At Enveda, we love a hackathon. They allow us to engage intensely on a particular question with curiosity and creativity. In a recent hackathon, members of our data science team asked the tantalizing question: how do you estimate an unknown?
One thing that unites Envedians is our belief that much of nature is fundamentally unknown. “Science has made incredible progress in characterizing biology,” says Viswa Colluru, CEO and founder of Enveda. “But we have only just scratched the surface of what nature can teach us.”
One of the unknowns of biology that is common fodder for speculation at Enveda is the size of life’s chemical space. As we say, life is chemistry. Every biological process is driven by a series of chemical reactions. Science knows a lot about the machinery (proteins and RNA) that catalyze these reactions, and the instructions for that machinery (DNA), but we know shockingly little about the molecules themselves that participate in and are transformed by these reactions. We don’t even have a solid estimate of how many different kinds of these molecules, known as metabolites, exist across the tree of life. “It’s like knowing everything about a factory, except what it makes,” says Colluru.
There are two types of metabolites, primary and secondary. Primary metabolites are your basic building blocks of life involved in central metabolism, replicating DNA, synthesizing proteins and other highly conserved processes. Secondary metabolites are much more specialized. A secondary metabolite could make a plant resistant to a pathogen, attractive to a pollinator, or symbiotic with a bacteria. Many of humanity’s most powerful medicines are derived from plant secondary metabolites, such as aspirin and warfarin. But how many of these metabolites exist is unknown.
“When we looked into the literature for estimates of the number of different plant secondary metabolites, we were pretty surprised to find that there really wasn’t a solid, evidence-backed number,” said Chloe Engler Hart, an ML scientist at Enveda. “Many people cite a paper estimating about 200,000 metabolites, but this number was estimated based on known metabolites 20 years ago and was much smaller than we expected, especially given that there are estimated to be over 400,000 species of plants.”
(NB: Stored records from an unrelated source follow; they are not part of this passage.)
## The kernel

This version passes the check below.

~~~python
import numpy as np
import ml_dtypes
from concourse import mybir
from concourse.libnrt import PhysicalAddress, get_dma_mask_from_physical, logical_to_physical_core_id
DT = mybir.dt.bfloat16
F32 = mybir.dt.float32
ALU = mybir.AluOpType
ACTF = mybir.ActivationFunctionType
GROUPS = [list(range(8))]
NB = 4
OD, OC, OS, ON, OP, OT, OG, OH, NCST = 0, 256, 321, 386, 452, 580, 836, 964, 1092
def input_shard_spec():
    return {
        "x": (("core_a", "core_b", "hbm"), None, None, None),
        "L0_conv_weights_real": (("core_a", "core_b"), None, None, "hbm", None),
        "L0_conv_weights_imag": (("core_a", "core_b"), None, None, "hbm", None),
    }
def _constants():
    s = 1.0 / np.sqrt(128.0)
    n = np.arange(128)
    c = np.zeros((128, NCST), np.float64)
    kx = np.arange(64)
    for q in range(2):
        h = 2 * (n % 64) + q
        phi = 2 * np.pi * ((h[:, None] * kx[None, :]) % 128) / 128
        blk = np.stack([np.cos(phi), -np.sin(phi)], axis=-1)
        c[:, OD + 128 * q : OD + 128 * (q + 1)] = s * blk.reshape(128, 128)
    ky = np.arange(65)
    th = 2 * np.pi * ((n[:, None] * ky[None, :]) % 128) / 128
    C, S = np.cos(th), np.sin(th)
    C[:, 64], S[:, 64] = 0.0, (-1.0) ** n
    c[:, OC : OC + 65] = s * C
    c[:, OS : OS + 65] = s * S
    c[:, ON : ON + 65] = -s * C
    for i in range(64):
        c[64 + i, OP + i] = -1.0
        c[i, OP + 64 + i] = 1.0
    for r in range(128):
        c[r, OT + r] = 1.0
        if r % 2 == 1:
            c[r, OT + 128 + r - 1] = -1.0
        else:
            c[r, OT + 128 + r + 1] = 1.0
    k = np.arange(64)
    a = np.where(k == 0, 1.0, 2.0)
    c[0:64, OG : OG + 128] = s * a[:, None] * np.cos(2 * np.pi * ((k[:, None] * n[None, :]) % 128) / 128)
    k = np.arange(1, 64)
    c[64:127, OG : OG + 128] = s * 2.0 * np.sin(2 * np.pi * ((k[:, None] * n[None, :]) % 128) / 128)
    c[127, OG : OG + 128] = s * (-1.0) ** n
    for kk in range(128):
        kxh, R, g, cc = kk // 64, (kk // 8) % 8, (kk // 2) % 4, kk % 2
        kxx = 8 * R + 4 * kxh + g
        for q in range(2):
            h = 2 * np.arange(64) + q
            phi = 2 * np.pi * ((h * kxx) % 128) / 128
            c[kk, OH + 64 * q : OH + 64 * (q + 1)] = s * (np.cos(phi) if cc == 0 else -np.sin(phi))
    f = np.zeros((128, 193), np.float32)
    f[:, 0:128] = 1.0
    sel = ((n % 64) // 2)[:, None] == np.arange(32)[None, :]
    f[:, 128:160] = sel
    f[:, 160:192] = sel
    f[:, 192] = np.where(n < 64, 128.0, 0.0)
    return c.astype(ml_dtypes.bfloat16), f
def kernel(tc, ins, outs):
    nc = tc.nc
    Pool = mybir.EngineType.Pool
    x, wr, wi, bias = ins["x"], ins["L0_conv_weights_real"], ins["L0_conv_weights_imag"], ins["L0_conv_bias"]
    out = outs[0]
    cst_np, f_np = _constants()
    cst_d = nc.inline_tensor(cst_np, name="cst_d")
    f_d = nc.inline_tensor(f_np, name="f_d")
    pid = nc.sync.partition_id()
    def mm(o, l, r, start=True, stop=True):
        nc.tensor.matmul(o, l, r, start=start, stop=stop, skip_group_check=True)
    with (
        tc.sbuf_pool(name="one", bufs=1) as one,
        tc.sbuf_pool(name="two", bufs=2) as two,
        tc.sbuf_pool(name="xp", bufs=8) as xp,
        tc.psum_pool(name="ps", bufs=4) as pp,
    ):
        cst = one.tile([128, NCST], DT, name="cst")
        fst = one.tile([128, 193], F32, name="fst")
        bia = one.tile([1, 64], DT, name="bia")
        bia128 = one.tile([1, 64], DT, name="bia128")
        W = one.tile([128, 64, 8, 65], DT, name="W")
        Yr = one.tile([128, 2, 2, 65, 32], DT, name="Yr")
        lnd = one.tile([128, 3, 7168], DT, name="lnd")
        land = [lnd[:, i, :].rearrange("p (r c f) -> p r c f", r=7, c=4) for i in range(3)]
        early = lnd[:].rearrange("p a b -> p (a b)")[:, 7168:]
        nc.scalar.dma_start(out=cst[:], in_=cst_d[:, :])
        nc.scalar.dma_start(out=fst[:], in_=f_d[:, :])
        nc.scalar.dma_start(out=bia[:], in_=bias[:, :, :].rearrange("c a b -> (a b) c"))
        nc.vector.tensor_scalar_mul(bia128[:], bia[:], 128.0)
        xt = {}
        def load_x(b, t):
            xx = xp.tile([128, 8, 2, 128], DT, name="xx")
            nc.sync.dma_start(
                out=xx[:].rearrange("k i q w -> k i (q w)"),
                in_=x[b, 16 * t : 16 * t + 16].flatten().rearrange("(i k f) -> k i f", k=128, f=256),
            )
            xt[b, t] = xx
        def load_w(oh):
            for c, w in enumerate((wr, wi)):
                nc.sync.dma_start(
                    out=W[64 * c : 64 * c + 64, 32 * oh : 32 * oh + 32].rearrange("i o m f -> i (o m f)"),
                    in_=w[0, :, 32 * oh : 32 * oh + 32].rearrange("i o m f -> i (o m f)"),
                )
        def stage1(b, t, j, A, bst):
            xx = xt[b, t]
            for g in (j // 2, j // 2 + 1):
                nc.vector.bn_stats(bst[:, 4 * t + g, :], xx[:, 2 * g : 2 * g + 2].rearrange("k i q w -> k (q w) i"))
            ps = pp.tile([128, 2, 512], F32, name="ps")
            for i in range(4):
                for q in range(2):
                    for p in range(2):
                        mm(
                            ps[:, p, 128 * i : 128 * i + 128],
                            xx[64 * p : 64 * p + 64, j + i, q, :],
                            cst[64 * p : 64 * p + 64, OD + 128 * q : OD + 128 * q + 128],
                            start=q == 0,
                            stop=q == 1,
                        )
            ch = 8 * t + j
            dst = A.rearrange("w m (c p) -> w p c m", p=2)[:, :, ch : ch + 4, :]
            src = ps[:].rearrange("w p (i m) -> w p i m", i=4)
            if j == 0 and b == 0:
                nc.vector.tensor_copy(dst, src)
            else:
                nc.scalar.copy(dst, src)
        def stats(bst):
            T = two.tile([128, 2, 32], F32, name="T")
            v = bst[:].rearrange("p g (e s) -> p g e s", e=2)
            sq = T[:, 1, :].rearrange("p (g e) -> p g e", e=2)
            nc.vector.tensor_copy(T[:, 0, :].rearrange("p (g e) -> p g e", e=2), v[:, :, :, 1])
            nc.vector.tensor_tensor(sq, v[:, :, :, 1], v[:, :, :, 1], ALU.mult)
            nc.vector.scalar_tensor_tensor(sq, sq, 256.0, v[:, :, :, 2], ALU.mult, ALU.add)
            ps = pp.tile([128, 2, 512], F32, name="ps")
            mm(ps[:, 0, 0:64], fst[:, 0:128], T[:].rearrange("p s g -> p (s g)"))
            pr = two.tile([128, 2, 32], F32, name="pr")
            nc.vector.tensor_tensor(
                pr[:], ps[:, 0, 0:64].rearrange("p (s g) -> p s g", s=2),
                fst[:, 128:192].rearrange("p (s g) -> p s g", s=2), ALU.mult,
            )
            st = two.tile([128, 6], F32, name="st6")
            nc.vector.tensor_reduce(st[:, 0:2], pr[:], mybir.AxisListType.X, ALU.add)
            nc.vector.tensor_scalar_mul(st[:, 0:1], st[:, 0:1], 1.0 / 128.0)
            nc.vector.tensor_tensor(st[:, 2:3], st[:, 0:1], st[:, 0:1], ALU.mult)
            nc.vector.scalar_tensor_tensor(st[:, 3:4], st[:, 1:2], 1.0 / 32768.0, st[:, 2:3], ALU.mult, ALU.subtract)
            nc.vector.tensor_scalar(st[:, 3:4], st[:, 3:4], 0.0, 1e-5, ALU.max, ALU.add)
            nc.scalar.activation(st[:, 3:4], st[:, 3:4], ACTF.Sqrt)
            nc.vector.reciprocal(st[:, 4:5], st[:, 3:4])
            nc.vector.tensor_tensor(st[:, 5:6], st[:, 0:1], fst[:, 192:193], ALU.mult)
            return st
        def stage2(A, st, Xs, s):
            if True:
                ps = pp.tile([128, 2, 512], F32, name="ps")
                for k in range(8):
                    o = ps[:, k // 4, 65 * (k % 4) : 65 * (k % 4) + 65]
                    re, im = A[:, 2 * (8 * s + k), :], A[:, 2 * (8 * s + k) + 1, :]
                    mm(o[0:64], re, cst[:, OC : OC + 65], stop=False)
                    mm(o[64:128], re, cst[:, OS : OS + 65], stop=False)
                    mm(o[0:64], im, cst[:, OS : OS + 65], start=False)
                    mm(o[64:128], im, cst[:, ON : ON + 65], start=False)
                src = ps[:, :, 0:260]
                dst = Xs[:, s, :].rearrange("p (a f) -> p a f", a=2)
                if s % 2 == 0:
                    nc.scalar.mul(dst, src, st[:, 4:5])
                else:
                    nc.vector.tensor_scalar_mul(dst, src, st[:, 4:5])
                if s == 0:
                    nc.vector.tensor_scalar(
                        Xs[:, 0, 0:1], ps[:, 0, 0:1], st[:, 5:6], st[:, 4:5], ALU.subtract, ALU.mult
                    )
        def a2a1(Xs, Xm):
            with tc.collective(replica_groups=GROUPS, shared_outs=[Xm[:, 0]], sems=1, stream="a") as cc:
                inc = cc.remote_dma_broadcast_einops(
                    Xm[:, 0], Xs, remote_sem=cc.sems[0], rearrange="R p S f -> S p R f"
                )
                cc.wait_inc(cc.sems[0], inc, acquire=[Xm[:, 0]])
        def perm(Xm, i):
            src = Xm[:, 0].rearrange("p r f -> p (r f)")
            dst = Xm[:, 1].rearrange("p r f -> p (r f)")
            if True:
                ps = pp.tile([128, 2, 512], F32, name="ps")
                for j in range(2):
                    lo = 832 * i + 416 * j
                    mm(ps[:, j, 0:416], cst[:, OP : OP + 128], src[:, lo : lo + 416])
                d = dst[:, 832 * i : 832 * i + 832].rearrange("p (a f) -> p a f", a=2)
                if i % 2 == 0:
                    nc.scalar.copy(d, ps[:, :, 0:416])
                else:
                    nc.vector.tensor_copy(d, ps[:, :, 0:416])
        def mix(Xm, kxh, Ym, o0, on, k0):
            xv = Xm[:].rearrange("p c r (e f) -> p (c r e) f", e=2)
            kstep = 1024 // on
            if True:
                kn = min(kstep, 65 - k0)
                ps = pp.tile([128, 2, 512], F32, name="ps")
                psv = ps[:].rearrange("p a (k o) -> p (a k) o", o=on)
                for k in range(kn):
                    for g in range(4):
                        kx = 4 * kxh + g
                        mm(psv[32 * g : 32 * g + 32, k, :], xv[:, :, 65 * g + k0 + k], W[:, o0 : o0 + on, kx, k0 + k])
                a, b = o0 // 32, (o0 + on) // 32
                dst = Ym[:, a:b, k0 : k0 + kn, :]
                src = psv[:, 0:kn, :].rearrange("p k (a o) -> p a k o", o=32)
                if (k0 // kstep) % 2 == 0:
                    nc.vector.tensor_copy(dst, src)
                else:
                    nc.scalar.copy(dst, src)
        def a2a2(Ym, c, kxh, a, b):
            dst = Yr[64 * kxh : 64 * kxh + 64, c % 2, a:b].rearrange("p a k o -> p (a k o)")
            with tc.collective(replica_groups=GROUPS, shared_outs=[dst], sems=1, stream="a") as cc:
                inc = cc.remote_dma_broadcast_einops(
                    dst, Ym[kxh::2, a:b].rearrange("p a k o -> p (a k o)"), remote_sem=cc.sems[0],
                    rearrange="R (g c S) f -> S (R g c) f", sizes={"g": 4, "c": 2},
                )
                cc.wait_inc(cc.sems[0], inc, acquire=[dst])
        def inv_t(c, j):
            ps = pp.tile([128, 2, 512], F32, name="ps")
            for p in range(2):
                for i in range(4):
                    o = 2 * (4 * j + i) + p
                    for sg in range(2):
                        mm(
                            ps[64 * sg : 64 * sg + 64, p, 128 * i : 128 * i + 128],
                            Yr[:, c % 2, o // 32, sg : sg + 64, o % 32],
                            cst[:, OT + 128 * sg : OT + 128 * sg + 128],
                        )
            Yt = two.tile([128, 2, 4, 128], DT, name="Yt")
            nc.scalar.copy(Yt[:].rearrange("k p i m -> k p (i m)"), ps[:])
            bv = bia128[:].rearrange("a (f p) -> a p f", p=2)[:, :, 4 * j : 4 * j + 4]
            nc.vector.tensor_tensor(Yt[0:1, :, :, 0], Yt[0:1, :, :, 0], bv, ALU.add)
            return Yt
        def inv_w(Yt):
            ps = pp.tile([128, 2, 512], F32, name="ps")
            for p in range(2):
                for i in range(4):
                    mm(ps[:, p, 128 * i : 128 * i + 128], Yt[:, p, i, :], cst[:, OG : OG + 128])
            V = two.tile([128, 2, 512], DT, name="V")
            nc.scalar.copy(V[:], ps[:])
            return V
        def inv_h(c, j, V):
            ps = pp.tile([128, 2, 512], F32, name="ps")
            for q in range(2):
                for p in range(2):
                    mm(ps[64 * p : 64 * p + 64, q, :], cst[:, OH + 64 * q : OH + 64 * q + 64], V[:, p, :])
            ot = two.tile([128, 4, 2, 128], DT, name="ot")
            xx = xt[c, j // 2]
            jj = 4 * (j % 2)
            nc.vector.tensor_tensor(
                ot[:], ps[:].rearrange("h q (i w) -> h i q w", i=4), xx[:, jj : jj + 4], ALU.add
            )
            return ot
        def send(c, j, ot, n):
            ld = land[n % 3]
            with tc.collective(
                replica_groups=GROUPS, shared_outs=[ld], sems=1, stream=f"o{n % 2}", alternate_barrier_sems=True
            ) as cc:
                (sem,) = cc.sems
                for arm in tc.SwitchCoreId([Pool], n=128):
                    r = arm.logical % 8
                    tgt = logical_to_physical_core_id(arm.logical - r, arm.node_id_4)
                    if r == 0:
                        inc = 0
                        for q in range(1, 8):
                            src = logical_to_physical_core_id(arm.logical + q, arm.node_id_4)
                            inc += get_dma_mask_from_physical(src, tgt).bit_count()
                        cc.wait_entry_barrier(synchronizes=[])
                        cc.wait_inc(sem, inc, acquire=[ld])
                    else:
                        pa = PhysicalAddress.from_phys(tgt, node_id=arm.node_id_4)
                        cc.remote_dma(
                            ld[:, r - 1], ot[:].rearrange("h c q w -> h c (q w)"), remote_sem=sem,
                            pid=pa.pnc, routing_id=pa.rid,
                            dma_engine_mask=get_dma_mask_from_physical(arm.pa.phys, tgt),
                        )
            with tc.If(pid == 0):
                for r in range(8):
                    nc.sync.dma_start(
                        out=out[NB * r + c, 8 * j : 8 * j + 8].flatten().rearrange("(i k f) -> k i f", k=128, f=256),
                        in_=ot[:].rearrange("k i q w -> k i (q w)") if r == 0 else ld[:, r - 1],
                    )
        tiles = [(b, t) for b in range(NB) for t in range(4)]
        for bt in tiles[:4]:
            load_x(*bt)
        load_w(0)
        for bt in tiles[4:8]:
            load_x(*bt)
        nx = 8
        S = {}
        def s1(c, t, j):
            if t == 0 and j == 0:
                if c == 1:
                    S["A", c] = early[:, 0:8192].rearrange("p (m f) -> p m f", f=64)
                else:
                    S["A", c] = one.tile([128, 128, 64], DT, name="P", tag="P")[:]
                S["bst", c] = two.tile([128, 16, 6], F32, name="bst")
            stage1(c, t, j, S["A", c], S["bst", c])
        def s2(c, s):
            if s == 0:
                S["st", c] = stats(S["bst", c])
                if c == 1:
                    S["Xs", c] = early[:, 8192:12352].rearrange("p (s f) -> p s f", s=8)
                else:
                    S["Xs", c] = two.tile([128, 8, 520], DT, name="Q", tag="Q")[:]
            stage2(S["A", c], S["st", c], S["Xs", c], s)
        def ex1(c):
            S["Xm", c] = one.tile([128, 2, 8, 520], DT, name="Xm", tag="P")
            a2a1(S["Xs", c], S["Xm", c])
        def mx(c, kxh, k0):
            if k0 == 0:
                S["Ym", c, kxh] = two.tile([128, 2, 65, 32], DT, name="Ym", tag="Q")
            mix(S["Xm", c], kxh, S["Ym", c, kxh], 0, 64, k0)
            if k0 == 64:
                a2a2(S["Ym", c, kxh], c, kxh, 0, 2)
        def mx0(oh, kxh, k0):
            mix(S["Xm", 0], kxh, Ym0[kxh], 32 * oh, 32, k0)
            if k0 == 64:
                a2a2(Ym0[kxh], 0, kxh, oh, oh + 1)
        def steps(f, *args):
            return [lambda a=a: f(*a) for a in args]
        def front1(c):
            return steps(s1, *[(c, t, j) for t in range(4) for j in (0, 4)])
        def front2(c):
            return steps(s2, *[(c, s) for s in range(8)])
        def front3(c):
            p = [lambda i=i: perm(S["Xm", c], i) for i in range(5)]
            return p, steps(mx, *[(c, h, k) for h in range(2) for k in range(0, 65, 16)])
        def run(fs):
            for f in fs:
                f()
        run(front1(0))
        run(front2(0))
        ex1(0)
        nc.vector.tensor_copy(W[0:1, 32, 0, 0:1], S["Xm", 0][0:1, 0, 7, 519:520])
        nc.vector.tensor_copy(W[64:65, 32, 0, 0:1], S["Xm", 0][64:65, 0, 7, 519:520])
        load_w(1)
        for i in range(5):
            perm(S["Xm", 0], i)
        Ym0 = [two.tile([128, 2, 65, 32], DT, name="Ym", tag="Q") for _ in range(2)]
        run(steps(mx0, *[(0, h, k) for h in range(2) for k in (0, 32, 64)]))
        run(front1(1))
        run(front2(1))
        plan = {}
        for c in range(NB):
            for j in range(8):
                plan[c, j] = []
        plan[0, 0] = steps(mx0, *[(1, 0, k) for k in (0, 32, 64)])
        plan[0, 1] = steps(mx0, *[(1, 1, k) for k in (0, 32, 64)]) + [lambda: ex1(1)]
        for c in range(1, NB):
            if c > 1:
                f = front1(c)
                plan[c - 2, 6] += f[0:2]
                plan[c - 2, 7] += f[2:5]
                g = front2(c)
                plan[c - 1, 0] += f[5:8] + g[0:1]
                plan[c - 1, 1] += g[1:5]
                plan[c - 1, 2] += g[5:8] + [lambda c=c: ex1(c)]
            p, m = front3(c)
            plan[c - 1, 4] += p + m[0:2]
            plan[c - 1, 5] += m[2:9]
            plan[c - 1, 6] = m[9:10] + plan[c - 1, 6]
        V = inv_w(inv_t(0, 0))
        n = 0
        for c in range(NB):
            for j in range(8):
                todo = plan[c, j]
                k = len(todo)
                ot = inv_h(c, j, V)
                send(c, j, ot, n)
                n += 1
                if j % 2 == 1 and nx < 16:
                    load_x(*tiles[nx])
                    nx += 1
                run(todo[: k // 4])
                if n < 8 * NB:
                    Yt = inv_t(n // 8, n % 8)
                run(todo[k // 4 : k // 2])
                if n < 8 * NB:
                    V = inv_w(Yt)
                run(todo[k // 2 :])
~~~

“We got really interested in this question because it gets to the core of Enveda’s mission. We’re surveying plant secondary metabolites, looking for the molecules with the greatest potential to inspire new medicines. If there are only 200,000 secondary metabolites in plants, then that’s not a very big pool. However, if our intuition is right and there are many more metabolites than previously estimated, then that increases the likelihood that we’ll find lots of different therapeutic molecules for a huge range of conditions,” she said.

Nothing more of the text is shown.